Las farmacéuticas inocularon voluntarios con dos dosis y una semana después de la segunda midieron los contagios con PCR, no por los síntomas. Ya una prueba tan dudosa despierta suspicacias. Más dudas se desprenden del hecho de que una semana después de la segunda dosis todavía no se habían formado anticuerpos IgG, pero lo más importante es que la vacuna no era la única causa posible de que no hubiese contagio, sino que había muchas más. En el grupo testigo hubo más contagios, pero no sabemos si estuvo más expuesto al virus que el vacunado. Se supone que las condiciones eran las mismas, pero se pudo manipular la prueba fácilmente. Por ejemplo, vacunar a personas que vivían en lugares con pocos casos o que trabajaban a distancia y poner placebo a quienes tenían más posibilidades de contagio.

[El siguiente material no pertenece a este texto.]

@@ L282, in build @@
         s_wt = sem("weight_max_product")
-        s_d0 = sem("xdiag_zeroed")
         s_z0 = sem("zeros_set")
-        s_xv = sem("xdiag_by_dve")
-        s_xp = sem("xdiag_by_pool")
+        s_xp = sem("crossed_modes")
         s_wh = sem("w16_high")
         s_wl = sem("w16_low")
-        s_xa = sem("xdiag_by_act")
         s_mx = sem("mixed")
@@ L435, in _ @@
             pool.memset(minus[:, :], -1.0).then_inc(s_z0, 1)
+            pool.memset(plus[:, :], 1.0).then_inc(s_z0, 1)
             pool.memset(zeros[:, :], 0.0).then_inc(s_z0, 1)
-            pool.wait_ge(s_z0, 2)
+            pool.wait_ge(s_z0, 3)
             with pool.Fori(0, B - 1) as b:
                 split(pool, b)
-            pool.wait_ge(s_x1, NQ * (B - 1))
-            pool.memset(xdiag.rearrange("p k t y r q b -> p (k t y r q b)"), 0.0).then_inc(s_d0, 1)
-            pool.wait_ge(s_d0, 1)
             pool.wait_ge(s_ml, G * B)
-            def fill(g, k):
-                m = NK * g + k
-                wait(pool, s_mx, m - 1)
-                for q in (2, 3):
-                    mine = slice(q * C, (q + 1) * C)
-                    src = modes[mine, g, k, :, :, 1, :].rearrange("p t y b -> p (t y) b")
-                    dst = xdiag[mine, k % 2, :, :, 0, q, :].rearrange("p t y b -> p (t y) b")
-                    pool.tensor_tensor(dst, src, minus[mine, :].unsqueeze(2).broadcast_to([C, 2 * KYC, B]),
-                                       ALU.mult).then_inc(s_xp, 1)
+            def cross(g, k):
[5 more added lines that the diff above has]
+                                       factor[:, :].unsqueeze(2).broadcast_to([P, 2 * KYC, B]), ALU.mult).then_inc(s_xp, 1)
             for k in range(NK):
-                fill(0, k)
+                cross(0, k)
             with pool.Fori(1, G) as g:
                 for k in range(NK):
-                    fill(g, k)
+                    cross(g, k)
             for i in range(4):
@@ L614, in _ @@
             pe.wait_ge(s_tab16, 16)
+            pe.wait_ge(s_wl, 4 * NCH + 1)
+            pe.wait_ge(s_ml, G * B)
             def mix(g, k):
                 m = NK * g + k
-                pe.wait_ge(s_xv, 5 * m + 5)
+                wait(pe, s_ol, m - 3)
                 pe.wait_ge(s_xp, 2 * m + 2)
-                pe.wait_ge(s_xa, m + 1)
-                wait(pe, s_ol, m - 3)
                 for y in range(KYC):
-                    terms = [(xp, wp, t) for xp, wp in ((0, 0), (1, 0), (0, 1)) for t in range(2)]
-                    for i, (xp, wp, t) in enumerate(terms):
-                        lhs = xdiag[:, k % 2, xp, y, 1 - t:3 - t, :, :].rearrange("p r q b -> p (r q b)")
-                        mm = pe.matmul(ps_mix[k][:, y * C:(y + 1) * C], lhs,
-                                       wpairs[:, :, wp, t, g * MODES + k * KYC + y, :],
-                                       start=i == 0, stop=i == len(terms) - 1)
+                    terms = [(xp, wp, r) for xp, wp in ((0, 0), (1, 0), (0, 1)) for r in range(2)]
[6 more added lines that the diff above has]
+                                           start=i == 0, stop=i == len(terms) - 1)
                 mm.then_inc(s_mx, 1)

Para que pudiéramos determinar que una sustancia evita el contagio, deberíamos primero demostrar que las personas tuvieron contacto directo con el patógeno y que de alguna manera el fármaco evitó que el virus se adhiriera y multiplicara en su organismo. Una prueba de ese tipo jamás se hizo. Las actuales vacunas solo producen, si es que los producen, anticuerpos que reconocen la proteína espiga. Estos se encuentran en la sangre y no pueden impedir la entrada del patógeno ni que se multiplique en las células. Por eso es imposible que la vacuna proteja del contagio en un 95% como se quiso hacer creer.

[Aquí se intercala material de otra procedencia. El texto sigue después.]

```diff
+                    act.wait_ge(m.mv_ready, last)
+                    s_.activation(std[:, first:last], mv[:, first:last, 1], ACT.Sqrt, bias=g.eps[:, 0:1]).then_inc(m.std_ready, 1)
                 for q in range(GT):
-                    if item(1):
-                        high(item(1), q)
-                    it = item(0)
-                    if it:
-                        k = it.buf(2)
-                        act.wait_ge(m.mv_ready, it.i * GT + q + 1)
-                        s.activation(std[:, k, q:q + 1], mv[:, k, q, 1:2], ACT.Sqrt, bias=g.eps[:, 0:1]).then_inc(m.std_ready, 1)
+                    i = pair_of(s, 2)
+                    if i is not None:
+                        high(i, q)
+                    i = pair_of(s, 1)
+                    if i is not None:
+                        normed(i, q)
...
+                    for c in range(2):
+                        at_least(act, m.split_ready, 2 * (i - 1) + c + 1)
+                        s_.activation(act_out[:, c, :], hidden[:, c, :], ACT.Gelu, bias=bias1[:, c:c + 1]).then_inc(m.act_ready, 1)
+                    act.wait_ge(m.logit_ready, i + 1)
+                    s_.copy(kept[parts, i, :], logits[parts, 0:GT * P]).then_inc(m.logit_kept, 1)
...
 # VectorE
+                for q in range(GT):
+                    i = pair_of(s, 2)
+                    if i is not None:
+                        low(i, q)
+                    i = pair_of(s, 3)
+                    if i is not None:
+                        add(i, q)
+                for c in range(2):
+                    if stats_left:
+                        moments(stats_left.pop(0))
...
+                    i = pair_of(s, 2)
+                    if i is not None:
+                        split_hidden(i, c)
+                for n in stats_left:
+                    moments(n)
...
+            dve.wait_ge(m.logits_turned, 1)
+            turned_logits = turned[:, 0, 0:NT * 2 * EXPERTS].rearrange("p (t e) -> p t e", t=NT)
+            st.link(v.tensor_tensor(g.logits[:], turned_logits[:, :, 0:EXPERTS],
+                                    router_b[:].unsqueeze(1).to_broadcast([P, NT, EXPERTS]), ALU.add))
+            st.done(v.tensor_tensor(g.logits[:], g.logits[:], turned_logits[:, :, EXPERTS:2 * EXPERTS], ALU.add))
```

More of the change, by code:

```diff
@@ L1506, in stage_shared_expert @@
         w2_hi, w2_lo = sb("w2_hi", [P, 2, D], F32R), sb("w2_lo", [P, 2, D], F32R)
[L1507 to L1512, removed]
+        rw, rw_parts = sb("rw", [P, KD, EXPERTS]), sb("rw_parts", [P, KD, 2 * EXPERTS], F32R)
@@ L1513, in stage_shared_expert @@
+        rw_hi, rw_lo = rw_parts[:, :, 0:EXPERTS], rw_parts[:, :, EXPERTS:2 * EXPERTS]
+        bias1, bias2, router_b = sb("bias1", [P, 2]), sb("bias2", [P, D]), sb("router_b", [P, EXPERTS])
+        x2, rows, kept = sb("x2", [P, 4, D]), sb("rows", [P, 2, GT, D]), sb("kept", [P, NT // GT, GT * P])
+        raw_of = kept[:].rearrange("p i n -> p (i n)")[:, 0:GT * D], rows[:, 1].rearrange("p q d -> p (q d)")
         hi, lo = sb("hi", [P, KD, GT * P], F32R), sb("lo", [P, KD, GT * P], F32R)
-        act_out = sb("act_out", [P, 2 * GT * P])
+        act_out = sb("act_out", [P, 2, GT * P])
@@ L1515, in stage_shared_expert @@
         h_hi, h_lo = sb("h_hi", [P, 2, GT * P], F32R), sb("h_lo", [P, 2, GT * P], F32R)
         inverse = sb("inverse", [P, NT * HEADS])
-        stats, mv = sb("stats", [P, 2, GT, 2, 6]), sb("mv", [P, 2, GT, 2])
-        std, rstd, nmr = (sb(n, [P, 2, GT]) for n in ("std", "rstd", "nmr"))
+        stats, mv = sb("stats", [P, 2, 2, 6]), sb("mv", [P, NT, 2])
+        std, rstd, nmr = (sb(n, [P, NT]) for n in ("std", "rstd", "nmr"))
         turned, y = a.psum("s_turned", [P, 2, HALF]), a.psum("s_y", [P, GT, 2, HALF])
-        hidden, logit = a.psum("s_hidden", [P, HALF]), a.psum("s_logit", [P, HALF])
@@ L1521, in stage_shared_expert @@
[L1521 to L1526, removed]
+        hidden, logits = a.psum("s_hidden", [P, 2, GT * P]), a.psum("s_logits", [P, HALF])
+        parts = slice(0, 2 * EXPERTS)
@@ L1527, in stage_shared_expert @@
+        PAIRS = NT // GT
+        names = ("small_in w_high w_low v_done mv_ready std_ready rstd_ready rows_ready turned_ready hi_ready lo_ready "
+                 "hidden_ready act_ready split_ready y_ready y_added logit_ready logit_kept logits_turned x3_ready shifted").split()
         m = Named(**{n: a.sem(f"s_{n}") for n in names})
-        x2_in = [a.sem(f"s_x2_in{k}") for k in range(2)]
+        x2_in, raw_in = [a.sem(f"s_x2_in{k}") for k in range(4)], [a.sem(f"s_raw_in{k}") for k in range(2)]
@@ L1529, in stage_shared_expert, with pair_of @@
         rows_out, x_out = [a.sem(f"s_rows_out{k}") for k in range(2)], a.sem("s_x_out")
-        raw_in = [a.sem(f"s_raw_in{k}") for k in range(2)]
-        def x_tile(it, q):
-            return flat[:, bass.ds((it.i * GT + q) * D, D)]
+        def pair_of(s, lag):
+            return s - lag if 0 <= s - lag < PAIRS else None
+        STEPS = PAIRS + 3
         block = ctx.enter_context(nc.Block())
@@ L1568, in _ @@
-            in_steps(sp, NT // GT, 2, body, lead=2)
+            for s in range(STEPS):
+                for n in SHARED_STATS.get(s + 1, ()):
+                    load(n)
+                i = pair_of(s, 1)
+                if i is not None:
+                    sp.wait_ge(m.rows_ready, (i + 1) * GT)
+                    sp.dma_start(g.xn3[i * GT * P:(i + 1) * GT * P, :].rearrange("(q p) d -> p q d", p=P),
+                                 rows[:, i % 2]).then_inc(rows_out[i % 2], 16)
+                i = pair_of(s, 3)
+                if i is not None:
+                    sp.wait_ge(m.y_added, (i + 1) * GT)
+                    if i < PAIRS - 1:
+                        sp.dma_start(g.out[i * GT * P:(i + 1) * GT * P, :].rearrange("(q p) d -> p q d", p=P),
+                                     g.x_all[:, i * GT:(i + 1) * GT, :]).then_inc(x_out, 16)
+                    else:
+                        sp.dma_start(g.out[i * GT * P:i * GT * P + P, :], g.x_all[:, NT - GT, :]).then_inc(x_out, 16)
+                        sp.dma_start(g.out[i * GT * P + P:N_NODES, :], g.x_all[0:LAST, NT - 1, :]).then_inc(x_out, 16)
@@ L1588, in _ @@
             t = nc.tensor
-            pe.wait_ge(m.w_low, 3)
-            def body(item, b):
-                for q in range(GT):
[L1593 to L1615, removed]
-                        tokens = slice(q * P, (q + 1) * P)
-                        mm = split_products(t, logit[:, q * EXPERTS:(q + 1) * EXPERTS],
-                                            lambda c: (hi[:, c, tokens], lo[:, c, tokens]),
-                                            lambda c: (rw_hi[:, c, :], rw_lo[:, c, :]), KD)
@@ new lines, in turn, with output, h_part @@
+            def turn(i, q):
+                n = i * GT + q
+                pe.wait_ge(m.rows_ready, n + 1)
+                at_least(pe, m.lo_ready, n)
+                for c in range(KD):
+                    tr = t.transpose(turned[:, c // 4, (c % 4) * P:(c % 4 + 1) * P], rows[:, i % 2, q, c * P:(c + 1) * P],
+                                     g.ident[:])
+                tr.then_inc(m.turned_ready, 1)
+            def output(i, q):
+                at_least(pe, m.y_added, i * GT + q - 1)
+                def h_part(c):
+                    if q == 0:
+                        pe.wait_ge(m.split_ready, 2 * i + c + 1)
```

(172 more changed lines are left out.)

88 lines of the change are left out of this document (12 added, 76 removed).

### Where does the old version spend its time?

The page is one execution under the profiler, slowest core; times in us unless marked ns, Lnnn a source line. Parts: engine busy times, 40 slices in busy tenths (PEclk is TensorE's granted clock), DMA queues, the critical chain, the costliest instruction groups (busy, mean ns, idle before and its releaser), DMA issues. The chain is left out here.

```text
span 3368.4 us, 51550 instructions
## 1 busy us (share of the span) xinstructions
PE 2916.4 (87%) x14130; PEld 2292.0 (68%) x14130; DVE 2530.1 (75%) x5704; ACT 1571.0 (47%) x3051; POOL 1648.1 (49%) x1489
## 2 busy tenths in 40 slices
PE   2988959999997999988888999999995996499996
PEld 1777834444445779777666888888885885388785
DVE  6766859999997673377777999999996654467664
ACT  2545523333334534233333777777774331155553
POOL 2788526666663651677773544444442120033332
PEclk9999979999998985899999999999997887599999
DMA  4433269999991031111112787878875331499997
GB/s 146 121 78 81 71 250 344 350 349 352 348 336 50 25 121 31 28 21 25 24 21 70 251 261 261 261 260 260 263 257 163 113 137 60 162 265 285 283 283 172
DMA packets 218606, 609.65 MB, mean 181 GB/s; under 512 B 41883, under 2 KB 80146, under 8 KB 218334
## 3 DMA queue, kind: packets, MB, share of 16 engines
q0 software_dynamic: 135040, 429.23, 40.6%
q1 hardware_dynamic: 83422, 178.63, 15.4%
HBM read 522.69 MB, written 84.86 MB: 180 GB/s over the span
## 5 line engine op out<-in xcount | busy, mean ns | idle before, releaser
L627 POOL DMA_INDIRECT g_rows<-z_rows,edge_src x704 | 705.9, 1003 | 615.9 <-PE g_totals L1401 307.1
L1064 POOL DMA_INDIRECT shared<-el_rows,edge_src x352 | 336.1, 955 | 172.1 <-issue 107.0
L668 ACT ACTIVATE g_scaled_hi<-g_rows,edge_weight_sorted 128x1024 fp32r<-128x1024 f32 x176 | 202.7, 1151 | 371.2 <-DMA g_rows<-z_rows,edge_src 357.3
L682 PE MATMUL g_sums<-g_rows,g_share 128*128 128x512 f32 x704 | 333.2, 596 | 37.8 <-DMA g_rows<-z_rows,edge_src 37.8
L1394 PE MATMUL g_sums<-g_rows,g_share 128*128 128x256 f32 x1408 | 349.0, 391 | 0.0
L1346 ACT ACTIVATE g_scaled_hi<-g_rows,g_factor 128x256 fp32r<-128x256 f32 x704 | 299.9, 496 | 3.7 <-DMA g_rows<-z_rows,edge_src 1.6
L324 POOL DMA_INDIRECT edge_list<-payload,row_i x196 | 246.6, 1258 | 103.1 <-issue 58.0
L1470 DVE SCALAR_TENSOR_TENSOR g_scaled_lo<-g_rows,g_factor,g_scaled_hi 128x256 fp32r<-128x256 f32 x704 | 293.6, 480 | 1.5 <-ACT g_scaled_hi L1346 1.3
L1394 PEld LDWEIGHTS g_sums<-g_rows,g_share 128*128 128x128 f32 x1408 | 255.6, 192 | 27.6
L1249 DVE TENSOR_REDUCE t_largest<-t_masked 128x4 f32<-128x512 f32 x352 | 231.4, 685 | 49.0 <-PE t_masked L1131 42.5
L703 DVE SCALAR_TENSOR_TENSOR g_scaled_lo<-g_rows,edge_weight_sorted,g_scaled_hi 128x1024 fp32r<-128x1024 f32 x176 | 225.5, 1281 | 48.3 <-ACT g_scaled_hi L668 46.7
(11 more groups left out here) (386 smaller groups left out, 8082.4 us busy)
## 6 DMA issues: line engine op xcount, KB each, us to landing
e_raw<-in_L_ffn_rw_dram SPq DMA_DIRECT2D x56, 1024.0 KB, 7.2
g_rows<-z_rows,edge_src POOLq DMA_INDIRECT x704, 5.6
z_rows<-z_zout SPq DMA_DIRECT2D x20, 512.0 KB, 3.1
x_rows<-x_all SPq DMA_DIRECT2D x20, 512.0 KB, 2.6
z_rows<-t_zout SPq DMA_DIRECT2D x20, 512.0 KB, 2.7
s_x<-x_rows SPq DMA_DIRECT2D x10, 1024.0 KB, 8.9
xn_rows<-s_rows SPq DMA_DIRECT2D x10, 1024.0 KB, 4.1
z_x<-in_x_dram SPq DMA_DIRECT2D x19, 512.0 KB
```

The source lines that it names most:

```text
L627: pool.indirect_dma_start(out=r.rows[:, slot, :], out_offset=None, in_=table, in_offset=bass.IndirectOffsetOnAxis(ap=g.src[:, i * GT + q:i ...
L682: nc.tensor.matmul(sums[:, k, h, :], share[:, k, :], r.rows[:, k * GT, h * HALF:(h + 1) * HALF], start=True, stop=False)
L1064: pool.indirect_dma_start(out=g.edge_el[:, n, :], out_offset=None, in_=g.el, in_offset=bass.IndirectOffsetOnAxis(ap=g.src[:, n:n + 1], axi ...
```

Tras las declaraciones en el Parlamento Europeo de una ejecutiva de Pfizer, los virólogos nacionales se han desmarcado y aseguran que las vacunas no son un escudo que impida el contagio, que son un apagafuegos que evita la difusión del patógeno cuando está dentro de nosotros. Que la sustancia impide la enfermedad grave y la muerte. No se dan cuenta de que jamás se hicieron ensayos clínicos para determinar que eviten la enfermedad grave, pues ninguno de los voluntarios requirió hospitalización o murió. Pero tampoco quieren reconocer que la vacuna no es causa única que evita la gravedad, pues sin ella, el 98% de los enfermos de COVID no requiere hospitalización. Así que decir que estas sustancias han evitado miles de contagios y salvado miles de vidas es más propaganda que ciencia.